• _Exercise directions_:
From the first line onward, reproduce the records exactly; the final line to include is the one holding "L0_gnn_bn_m: float32 [5, 256]".

• _Data extracts_:
=== Begin Enclosure ===
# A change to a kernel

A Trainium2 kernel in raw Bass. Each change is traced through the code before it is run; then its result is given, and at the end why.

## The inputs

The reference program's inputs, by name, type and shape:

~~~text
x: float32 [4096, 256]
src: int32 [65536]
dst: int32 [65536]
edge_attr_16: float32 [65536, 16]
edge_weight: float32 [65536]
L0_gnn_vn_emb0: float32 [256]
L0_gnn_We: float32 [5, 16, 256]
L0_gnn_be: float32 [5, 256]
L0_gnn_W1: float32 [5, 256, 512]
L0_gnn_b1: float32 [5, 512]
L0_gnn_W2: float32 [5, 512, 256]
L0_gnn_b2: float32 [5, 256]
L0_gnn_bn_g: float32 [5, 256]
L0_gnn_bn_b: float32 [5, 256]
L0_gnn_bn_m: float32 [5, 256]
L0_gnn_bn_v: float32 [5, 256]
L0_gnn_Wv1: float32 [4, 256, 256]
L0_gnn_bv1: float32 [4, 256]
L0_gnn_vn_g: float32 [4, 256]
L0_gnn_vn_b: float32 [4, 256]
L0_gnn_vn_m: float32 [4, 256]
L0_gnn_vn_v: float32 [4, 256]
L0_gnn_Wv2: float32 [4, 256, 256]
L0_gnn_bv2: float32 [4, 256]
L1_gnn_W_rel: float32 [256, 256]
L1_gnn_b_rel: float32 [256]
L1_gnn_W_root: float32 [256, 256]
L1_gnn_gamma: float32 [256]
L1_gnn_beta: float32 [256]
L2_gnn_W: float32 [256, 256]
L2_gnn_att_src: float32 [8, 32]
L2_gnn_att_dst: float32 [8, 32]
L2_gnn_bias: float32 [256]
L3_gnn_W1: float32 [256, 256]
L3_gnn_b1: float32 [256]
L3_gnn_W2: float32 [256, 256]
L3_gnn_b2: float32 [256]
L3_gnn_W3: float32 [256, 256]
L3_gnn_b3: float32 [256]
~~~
=== End Enclosure ===
• _Solution_:
# A change to a kernel

A Trainium2 kernel in raw Bass. Each change is traced through the code before it is run; then its result is given, and at the end why.

## The inputs

The reference program's inputs, by name, type and shape:

~~~text
x: float32 [4096, 256]
src: int32 [65536]
dst: int32 [65536]
edge_attr_16: float32 [65536, 16]
edge_weight: float32 [65536]
L0_gnn_vn_emb0: float32 [256]
L0_gnn_We: float32 [5, 16, 256]
L0_gnn_be: float32 [5, 256]
L0_gnn_W1: float32 [5, 256, 512]
L0_gnn_b1: float32 [5, 512]
L0_gnn_W2: float32 [5, 512, 256]
L0_gnn_b2: float32 [5, 256]
L0_gnn_bn_g: float32 [5, 256]
L0_gnn_bn_b: float32 [5, 256]
L0_gnn_bn_m: float32 [5, 256]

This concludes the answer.